Serving for the match at 6-5, Cibulkova was broken at love by the fifth-ranked Ivanovic. The 20th-ranked Slovak went 6-4 ahead in the tiebreaker and won on her first match point when Ivanovic returned wide.
"I had a bad first set because I was playing too defensively,'' Cibulkova said. "I got more aggressive, I began to serve better and return better. I knew I had to play more aggressively in the tiebreaker which I did and I'm happy to beat a player of that ranking.''
Ivanovic won her first Grand Slam title at the French Open in June and climbed to No. 1. But since then the sometime-injured star has lost six of 11 matches and hasn't won two in a row since early June at Wimbledon.
"I created my chances, I served well and I had match points,'' Ivanovic said. "Obviously I'm disappointed.''
Meanwhile, Safina, who lost to Ivanovic in the Roland Garros final, notched another win in her breakthrough season, which includes four titles, runner-up at the Olympics and a career-high No. 3 ranking. She overcame Mauresmo 6-7 (2), 6-4, 6-4.
She served for the first set at 5-4 but was broken by Mauresmo and lost it in a tiebreaker. Both players were erratic in the second set, trading serves three times before the Russian leveled the set score and had an early break in the third set.

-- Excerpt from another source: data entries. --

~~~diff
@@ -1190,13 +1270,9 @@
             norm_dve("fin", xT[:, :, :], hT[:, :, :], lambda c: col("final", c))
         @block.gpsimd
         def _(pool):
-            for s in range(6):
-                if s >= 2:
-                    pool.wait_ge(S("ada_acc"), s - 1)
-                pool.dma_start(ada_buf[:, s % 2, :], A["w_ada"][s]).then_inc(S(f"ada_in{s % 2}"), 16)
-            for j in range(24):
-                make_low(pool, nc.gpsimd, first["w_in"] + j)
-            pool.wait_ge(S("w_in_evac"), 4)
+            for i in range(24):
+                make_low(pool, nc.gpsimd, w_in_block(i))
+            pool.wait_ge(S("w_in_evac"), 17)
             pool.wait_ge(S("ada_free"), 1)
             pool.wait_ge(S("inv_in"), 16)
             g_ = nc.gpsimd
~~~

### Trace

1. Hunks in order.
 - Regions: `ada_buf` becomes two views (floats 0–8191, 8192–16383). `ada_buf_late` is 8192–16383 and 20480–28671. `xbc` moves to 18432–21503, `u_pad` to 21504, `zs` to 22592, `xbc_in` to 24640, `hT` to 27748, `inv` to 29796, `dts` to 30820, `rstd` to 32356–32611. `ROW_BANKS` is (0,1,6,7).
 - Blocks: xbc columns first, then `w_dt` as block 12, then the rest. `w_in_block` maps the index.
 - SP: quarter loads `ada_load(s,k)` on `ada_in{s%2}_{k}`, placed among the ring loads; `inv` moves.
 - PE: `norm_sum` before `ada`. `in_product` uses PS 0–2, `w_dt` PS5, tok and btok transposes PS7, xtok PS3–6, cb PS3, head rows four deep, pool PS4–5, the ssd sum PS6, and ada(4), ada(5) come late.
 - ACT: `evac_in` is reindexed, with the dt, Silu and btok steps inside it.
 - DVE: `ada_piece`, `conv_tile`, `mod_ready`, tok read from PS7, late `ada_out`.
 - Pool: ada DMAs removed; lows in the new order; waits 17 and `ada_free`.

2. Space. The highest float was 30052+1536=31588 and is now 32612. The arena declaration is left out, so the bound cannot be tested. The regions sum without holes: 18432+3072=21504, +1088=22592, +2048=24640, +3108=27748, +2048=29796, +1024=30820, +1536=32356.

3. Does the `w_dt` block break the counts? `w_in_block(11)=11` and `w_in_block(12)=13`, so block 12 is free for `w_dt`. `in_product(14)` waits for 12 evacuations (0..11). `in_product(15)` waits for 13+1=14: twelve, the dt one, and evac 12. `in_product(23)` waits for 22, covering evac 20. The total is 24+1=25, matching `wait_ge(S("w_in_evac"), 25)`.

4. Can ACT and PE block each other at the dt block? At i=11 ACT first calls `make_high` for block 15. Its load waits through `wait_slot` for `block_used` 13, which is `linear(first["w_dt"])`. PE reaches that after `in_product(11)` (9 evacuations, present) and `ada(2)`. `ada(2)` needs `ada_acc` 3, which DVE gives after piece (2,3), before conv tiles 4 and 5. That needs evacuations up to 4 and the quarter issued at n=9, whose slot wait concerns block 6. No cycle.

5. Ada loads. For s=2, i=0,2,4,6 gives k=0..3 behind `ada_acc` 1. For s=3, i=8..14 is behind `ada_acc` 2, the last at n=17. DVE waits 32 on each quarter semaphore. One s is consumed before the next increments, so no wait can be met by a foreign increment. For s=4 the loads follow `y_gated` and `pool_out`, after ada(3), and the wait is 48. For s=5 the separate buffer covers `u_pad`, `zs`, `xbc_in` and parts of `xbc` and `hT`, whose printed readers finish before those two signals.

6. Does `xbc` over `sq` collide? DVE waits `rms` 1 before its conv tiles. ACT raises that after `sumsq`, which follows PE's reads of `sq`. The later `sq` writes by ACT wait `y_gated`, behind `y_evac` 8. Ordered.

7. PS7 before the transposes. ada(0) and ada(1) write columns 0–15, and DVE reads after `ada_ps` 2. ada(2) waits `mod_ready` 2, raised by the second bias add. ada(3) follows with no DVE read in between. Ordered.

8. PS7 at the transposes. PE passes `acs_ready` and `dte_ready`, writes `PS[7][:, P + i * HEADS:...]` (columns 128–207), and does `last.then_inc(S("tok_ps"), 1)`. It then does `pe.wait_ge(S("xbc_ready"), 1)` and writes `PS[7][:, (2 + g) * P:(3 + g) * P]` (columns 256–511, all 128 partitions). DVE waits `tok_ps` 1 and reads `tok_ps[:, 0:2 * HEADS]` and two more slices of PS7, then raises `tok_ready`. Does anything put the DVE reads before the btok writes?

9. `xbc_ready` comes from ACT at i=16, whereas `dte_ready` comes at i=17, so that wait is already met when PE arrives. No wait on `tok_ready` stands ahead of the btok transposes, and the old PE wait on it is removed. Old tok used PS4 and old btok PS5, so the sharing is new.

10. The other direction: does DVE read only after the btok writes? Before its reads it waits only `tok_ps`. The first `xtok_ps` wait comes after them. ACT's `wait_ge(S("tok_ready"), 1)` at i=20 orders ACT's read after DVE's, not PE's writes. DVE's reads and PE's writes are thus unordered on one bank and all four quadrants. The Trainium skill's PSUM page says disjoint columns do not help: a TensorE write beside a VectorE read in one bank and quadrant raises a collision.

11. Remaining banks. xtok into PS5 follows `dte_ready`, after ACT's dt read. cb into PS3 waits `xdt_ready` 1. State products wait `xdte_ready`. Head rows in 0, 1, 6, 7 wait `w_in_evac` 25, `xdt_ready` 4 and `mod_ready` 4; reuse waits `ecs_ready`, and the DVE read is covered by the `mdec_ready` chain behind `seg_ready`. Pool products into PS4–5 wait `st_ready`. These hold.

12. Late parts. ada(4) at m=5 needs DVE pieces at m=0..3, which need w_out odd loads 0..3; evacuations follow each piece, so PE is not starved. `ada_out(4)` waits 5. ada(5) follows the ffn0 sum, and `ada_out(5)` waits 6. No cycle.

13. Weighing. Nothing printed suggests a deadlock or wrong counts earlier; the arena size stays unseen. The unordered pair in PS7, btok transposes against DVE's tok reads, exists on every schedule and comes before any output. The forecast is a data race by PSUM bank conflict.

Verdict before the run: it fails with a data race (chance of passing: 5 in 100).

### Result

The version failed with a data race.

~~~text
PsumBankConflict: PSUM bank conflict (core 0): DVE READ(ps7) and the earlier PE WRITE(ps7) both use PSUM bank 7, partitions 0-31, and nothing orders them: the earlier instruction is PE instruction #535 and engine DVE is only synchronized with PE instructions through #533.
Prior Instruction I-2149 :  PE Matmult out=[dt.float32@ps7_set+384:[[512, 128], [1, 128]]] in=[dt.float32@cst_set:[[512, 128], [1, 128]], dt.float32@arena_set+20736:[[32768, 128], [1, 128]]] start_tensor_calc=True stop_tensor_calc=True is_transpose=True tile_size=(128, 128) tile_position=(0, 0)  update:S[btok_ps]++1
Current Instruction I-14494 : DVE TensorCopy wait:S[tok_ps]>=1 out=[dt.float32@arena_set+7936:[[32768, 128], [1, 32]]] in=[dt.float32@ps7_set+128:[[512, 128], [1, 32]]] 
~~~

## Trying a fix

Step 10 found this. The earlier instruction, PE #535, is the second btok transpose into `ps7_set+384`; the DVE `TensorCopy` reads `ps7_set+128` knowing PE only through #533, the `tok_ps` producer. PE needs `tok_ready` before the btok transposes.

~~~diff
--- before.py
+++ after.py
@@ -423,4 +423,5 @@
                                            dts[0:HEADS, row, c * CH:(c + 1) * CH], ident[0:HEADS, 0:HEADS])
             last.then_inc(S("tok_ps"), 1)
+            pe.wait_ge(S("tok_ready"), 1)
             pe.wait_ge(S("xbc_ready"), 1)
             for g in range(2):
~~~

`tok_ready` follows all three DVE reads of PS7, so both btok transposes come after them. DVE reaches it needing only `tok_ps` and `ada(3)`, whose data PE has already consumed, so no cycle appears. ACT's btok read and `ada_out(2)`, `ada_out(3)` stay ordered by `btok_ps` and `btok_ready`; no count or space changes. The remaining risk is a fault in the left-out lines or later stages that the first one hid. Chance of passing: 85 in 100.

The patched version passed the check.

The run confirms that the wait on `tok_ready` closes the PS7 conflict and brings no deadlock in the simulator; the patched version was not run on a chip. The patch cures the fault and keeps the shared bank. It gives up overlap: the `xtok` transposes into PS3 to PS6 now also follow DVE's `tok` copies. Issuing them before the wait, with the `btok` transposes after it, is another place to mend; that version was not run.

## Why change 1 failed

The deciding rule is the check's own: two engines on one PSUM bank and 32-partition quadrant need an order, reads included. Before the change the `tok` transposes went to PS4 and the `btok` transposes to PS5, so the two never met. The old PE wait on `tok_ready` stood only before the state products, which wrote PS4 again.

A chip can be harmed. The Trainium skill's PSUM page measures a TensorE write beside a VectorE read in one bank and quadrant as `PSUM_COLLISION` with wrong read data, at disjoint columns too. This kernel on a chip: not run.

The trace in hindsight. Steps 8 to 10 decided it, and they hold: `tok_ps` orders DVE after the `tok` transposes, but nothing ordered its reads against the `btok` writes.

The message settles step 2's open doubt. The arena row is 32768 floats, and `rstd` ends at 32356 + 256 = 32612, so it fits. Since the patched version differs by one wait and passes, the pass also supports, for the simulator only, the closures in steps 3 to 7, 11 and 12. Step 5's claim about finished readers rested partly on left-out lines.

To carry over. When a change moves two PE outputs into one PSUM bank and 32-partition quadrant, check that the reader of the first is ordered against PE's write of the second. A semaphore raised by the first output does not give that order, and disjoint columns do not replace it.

Mauresmo broke back for 4-5 but double-faulted to go 15-40 and Safina nailed her first match point.
In the quarterfinals, Safina will meet fellow Russian Kuznetsova, who defeated Italian qualifier Sara Errani 7-6 (0), 6-1.
Dementieva beat Katarina Srebotnik of Slovenia 6-3, 4-6, 7-6 (2) and will meet either Russian countrywoman Nadia Petrova or Danish teenager Caroline Wozniacki, who eliminated eighth-seeded Anna Chakvetadze of Russia 2-6, 6-1, 6-4.
Srebotnik beat Dementieva last week in straight sets in Tokyo, but this time the Russian finished off Srebotnik in their tiebreaker with five straight points and two aces.
"It took time to adjust to the surface here,'' said Dementieva, also the Olympic champion. "It wasn't easy to win today.''
Andreev, the 2005 men's champion, served for his match at 6-3, 5-3 but could not put in a single first serve and was broken to love by Jeremy Chardy of France, who went on to win 3-6, 7-5, 6-4.
"I felt that I was losing my serve with every next game,'' Andreev said. "To have such a huge advantage and lose the match - definitely it was my mistake.''
Another Russian, Youzhny, fell to countryman Teimuraz Gabashvili 7-5, 4-6, 7-6 (1).
In other first-round matches, fourth-seeded Paul-Henri Mathieu defeated Sergiy Stakhovsky of Ukraine, 6-3, 6-2, Mischa Zverev beat Denis Gremelmayr 6-3, 7-6 (7) in an all-German matchup, and Igor Kunitsyn of Russia ousted Kazakh lucky loser Mikhail Kukushkin 6-1, 4-6, 6-1.
Kukushkin replaced fifth-seeded Dmitry Tursunov, who pulled out with a right shoulder injury sustained during practice on Tuesday.